Le Président Macky Sall tient au désencombrement de Dakar. En conseil des ministres hier, il a rappelé au Gouvernement, l’urgence et l’impératif d’intensifier les actions de mobilisation sociale collective, pour améliorer durablement le cadre de vie dans nos villes, notamment en luttant de manière hardie contre les nuisances et les encombrements de toute sorte. Dans le même registre, il a souligné l’urgence de réorganiser et d’optimiser le système de gestion des déchets solides urbains, notamment à Dakar et dans son agglomération. Aussi, demande-t-il au Gouvernement de redéfinir les modalités de la mise en œuvre préventive d’une politique de l’hygiène publique efficace et de renforcer les effectifs et les ressources budgétaires du Service national de l’Hygiène.

Fabriques clandestines d’alcool 

L’alerte de l’Ong Jamra est arrivée à l’oreille du président de la République. Macky Sall a déploré hier en réunion de conseil des ministres la multiplication des fabriques et des lieux de vente de boissons alcoolisées dans plusieurs localités du pays, en dehors du cadre législatif et réglementaire, entrainant l’exposition des jeunes aux tentations et aux conséquences de l’usage de ces produits. Il a demandé au Gouvernement de mettre fin à la vente illicite de boissons alcoolisées sur l’ensemble du territoire national, et à réviser les textes y afférents.

Voleurs de bétails 

Une bande de malfaiteurs, suspectée d’être à l’origine de plusieurs vols de bétails et de cambriolages, a été mise hors d’état de nuire par la brigade de Gendarmerie de Nguékhokh.
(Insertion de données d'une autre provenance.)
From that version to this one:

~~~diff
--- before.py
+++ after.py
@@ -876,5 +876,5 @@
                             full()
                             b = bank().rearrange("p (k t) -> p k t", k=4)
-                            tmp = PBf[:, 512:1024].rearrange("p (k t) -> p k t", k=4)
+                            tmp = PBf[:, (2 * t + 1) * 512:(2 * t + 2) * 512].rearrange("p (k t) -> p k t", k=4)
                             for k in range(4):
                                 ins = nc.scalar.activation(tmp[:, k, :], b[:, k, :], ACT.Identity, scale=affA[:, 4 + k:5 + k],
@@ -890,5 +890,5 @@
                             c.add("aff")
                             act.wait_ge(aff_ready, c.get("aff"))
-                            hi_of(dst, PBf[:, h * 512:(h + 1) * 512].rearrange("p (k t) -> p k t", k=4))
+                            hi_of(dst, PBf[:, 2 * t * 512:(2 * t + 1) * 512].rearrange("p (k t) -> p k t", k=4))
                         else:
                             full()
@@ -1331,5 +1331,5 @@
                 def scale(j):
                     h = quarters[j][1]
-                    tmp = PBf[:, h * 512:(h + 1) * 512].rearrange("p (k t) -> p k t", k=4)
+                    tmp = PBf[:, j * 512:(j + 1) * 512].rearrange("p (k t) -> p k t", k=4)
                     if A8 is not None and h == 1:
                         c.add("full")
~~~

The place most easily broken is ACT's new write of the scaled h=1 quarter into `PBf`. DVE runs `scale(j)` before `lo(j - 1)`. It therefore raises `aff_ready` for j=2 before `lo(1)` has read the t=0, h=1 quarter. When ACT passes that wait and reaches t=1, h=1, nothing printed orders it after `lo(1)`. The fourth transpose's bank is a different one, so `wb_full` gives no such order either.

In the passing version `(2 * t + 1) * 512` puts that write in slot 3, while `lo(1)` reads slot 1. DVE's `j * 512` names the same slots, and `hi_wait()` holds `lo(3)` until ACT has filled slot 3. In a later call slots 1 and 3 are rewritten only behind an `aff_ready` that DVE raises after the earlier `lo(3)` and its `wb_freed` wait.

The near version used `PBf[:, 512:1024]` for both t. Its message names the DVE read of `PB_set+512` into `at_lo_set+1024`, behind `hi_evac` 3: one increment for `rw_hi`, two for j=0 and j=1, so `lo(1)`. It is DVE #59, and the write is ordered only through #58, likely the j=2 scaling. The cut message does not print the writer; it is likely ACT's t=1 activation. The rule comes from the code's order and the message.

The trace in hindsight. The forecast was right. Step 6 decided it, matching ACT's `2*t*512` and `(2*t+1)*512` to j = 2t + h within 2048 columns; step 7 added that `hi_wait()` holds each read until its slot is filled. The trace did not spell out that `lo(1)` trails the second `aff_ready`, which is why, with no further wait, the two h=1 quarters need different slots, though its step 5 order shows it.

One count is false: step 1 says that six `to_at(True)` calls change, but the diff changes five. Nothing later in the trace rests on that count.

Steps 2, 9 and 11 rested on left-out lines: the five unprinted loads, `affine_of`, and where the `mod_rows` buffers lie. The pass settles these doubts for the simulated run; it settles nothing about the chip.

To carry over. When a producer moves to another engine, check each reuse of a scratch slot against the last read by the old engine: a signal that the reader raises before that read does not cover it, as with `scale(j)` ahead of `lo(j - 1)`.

C’est à la suite d’un vol à main armée, commis dans la nuit du dimanche 14 au lundi 15 avril 2019, portant sur 4 moutons, au quartier Diamaguène de Nguékhokh dans le département de Mbour, qu’une enquête a été ouverte. Elle a permis de mettre la main, dès le lendemain des faits, sur le cerveau de la bande, avec la collaboration de la victime. Ensuite, le reste de la bande qui commettait des forfaits dans la zone (au nombre de 6) a été interpellé.

Voleurs de bétails (bis) 

Les présumés délinquants détenaient un important lot de matériels qui leur facilitait les cambriolages et les attaques de toutes natures. Au total 4 moutons, 1 arme à feu, 19 cartouches de calibre 12, 15 marteaux, 1 hache, 1 arrache-clous, 1 marteau, 1 griffe, 1 perceuse et onze téléphones portables ont été saisis par devers eux.

Omar Gueye tient sa première levée des couleurs

Le Président de la République a institué la tenue d’une cérémonie de levée de couleurs le premier lundi de chaque mois. Depuis cette date, le ministre des collectivités territoriales et de l’aménagement du territoire, Omar Gueye, s’est inscrit dans cette tradition républicaine C’est ainsi qu’il a institué une cérémonie de levée de couleur chaque mercredi, jour de conseil, dans tous les départements ministériels qu’il a occupés. Ainsi il a tenu sa première cérémonie au ministère des collectivités territoriales. Le ministre a réaffirmé son attachement à la culture de la citoyenneté prônée par le Président Macky SALL, depuis son accession à la magistrature suprême en mars 2012.